Studio album by Phranc
- Released: 1985
- Recorded: 1985
- Genre: Folk
- Length: 41:06
- Label: Rhino
- Producer: Phranc

Phranc chronology
|  | Folksinger (1985) | I Enjoy Being a Girl (1989) |

= Folksinger (Phranc album) =

Folksinger is an album by folk singer-songwriter Phranc, released in 1985.

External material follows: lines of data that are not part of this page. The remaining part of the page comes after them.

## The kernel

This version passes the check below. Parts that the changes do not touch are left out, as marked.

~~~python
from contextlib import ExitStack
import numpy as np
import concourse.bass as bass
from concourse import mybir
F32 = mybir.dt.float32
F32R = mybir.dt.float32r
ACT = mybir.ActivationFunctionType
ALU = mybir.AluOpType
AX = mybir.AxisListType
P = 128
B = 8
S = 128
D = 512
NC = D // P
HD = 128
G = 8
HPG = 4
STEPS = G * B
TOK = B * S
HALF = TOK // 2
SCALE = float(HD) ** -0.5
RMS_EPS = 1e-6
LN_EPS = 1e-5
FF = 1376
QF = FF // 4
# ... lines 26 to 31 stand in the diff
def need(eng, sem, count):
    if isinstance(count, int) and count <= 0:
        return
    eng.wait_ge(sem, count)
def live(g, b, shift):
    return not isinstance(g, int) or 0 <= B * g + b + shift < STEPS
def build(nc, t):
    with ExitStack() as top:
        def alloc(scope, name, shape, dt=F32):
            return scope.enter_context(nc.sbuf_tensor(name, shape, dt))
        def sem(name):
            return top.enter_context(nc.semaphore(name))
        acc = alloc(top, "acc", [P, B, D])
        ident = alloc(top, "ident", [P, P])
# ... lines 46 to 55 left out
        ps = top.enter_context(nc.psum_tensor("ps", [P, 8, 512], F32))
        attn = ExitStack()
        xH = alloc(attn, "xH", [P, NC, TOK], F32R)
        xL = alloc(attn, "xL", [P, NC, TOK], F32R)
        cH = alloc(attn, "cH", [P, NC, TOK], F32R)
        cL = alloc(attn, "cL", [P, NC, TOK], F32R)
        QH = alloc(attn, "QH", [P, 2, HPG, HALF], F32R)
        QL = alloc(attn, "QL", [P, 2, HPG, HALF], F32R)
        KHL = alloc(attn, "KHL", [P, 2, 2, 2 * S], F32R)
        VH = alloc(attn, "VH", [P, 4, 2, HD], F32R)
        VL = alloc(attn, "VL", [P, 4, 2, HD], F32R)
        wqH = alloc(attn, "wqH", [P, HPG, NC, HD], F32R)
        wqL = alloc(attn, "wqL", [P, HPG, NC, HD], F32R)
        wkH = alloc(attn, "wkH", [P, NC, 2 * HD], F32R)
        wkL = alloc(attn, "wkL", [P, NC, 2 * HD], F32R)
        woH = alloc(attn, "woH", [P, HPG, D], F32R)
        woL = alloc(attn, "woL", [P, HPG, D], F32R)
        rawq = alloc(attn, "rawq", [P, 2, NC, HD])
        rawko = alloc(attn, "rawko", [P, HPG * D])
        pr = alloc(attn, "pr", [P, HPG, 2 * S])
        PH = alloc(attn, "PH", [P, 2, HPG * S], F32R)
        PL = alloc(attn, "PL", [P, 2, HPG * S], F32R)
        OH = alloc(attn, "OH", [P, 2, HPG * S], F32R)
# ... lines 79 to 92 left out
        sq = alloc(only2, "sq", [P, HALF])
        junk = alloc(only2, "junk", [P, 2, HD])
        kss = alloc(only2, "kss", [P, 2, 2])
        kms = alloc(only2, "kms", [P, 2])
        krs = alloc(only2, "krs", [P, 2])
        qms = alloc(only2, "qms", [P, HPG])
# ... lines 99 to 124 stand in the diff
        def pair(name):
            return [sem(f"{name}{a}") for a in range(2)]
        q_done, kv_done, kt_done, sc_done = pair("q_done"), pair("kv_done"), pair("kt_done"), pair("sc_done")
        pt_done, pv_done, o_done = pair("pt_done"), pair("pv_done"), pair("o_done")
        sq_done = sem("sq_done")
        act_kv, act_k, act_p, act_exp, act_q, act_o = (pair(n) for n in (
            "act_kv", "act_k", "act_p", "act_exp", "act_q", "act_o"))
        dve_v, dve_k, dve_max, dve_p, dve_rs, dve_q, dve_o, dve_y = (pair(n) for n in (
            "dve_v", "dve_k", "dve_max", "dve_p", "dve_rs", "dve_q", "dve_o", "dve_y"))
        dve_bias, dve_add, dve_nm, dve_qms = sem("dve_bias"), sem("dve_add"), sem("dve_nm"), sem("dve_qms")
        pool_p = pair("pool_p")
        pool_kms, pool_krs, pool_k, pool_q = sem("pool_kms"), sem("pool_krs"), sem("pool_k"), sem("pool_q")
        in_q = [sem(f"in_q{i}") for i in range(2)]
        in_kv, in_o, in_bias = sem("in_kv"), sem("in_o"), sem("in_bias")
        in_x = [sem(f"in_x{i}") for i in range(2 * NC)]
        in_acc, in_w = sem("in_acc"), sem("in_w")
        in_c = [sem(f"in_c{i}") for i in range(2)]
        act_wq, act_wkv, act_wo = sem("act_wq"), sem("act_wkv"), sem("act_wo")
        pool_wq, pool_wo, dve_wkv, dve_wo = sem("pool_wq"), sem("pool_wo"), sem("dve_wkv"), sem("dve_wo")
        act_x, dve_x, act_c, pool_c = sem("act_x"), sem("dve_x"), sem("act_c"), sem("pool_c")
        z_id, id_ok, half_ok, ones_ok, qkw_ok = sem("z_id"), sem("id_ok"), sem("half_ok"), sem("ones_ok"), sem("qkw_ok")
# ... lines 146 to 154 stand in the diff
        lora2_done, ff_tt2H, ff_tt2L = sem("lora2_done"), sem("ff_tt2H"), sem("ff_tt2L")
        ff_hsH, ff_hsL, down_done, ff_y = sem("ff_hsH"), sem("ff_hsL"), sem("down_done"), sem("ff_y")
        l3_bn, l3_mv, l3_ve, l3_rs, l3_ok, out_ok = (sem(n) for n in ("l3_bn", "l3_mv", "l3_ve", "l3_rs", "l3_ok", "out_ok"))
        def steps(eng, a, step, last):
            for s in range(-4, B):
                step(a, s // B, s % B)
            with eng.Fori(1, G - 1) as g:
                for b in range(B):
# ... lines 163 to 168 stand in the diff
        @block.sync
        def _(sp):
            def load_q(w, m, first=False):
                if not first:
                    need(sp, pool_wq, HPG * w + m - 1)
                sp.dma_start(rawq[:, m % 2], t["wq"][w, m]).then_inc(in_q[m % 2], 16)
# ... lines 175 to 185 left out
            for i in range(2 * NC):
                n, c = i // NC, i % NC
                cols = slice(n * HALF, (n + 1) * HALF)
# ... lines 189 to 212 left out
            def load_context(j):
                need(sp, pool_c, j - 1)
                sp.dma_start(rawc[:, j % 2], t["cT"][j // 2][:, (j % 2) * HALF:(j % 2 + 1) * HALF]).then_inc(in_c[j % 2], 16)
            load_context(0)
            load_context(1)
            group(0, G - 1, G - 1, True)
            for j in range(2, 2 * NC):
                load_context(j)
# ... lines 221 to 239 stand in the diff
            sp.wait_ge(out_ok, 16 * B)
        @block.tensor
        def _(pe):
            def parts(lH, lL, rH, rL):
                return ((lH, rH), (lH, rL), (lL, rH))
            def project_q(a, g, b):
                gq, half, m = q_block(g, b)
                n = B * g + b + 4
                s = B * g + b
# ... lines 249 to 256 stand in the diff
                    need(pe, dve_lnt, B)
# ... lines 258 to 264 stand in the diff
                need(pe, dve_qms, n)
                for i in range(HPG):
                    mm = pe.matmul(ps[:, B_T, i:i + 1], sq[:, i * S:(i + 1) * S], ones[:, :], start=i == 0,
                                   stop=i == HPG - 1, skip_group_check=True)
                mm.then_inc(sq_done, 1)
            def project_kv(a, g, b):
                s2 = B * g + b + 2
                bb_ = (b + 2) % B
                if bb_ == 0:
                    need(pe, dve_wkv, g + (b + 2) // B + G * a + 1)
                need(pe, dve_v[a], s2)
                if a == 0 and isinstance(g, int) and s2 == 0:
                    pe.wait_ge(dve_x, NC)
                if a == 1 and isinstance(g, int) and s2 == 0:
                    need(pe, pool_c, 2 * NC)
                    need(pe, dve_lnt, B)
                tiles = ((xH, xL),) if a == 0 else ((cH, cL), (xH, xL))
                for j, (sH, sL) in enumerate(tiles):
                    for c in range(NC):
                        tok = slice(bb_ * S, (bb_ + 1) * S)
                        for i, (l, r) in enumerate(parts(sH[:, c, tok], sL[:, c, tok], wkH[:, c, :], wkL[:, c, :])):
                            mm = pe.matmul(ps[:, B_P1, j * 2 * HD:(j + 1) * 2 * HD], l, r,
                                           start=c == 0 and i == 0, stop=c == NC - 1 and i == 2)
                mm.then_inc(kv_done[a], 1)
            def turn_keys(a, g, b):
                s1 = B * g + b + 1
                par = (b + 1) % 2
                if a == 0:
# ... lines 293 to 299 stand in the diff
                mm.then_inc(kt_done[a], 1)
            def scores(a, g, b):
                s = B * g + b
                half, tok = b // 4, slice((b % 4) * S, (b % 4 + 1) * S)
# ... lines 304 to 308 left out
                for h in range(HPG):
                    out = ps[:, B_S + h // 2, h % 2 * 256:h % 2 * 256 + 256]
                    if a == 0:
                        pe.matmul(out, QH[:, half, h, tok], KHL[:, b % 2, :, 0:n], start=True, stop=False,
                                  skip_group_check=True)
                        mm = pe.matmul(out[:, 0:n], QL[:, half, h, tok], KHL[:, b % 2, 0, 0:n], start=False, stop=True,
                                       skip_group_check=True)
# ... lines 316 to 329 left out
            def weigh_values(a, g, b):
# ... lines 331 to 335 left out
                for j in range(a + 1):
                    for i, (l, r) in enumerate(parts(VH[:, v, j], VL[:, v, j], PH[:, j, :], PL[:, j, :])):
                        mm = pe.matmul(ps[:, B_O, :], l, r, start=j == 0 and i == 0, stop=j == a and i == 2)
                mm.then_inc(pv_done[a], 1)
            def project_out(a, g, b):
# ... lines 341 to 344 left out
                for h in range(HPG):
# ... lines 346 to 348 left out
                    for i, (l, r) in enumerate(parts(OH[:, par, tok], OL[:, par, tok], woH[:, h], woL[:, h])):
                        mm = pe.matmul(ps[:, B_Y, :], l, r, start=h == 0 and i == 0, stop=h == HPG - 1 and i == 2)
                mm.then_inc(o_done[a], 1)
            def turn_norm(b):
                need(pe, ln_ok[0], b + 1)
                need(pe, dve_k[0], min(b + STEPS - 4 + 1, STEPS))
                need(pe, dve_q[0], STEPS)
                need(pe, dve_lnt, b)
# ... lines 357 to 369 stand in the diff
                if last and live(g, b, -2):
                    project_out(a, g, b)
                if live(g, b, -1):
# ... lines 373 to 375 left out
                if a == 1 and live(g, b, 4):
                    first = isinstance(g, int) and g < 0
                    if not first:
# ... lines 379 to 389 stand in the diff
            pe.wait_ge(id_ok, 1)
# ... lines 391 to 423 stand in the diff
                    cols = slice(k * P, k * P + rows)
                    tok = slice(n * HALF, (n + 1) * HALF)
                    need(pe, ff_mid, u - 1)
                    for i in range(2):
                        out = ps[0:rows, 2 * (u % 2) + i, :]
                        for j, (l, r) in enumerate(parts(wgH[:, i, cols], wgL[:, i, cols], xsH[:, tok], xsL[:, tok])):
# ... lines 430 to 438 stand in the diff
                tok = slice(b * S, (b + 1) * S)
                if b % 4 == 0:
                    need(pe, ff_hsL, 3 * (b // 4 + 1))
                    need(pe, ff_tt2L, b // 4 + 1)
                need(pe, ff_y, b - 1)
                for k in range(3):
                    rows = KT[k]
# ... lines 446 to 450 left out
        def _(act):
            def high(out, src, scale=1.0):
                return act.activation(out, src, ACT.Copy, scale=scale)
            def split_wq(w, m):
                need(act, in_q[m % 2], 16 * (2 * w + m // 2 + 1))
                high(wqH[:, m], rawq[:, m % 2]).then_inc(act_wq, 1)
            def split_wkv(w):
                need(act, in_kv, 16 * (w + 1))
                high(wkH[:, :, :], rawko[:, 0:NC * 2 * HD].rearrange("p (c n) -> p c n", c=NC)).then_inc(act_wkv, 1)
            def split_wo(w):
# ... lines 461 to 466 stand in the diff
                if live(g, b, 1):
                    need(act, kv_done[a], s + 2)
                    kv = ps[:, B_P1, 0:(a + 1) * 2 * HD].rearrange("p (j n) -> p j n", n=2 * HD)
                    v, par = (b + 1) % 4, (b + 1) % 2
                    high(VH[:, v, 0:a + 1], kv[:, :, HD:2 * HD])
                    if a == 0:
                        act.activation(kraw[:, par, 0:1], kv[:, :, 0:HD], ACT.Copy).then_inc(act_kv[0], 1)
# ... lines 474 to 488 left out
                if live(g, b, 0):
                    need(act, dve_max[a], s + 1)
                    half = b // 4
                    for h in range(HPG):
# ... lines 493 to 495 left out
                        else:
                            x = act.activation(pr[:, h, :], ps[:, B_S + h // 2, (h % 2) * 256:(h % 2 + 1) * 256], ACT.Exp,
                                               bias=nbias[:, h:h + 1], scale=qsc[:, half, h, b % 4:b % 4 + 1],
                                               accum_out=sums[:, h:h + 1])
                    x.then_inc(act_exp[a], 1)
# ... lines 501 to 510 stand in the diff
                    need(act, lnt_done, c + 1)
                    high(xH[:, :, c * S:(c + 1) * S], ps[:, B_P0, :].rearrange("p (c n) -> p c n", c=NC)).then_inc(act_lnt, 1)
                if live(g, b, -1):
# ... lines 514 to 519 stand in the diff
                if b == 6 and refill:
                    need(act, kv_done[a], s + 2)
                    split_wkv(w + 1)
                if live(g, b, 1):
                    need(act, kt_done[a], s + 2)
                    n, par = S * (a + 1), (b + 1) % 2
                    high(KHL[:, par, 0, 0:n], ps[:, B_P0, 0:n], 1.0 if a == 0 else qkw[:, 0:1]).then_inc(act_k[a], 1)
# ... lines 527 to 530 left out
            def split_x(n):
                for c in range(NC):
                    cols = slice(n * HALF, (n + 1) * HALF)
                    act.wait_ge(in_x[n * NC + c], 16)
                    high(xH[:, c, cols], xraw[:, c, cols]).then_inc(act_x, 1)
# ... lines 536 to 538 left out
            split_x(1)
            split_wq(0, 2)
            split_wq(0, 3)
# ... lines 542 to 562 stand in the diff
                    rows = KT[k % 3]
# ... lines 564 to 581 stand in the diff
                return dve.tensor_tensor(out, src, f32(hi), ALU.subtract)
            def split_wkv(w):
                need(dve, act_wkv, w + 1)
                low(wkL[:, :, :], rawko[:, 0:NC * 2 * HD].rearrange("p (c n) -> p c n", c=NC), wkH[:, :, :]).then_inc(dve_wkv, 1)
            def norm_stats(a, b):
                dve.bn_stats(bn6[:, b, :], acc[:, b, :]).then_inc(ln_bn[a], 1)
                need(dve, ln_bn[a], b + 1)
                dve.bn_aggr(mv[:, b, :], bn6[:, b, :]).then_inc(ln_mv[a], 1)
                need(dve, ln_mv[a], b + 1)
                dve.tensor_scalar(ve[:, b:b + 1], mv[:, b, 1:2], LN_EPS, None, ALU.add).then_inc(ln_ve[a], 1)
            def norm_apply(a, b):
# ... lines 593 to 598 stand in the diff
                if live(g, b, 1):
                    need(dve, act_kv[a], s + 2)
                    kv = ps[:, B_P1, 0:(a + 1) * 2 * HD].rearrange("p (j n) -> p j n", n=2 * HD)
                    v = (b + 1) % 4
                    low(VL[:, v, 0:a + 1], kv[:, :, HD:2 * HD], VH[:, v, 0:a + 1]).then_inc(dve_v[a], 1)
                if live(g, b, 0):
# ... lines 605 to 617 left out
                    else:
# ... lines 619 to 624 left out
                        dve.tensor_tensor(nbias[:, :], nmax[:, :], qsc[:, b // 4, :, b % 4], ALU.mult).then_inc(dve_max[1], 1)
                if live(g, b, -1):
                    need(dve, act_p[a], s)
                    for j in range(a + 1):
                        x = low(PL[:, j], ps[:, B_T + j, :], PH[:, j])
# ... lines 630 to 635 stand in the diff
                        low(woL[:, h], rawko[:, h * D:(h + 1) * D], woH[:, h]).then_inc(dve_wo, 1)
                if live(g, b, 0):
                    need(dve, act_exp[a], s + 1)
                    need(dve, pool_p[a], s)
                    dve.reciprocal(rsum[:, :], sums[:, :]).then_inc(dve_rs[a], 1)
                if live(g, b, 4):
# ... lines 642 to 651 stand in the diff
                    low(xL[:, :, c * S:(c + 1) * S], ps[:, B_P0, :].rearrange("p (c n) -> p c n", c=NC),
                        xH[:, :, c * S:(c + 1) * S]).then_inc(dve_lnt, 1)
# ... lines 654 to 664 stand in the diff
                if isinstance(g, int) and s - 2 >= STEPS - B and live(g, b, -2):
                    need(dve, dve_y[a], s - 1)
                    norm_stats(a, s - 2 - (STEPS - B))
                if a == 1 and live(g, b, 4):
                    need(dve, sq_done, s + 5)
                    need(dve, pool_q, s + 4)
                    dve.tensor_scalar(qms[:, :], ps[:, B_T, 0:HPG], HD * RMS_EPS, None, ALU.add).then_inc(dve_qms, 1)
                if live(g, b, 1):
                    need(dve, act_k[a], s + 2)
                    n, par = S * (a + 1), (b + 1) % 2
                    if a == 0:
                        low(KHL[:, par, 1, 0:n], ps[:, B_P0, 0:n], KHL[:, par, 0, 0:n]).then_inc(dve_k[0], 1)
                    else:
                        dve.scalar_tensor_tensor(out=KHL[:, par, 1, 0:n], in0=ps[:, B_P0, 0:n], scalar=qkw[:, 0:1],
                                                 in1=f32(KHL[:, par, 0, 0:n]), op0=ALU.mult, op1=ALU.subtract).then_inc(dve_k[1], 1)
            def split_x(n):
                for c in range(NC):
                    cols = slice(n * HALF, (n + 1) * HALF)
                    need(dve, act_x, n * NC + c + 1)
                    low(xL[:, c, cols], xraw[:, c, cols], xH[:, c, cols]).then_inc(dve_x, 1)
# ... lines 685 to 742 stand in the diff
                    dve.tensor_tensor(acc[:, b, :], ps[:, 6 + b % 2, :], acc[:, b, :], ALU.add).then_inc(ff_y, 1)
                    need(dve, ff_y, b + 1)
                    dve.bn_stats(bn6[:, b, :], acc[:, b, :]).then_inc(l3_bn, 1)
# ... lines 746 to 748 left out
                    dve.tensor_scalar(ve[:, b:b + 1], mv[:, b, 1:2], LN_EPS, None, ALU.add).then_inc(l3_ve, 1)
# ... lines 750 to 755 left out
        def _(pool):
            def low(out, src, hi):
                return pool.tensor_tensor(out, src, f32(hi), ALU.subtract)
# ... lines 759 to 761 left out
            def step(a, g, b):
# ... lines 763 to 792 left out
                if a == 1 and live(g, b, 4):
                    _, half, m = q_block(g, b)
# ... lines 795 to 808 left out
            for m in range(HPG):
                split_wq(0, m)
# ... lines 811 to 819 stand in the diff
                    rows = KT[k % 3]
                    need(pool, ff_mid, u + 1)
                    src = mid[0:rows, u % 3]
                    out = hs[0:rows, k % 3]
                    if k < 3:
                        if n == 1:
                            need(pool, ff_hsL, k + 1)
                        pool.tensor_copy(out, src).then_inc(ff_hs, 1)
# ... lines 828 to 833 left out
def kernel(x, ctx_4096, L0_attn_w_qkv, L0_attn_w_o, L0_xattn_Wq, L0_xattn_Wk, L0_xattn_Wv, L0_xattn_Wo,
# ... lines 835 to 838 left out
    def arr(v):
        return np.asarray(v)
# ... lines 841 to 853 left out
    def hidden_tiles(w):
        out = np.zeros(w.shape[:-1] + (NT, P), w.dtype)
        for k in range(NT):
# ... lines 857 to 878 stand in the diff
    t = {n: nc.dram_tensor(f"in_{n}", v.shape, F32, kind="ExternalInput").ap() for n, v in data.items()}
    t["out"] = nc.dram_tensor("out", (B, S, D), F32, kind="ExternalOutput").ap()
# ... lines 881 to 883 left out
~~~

Phranc's first solo LP fused elements of her punk rock past with acoustic folk music. She covers Bob Dylan's "The Lonesome Death of Hattie Carroll," comments on the image of girl groups ("Everywhere I Go (I Hear the Go Go's)"), and relays the personal tragedy of suicide in "Lifelover."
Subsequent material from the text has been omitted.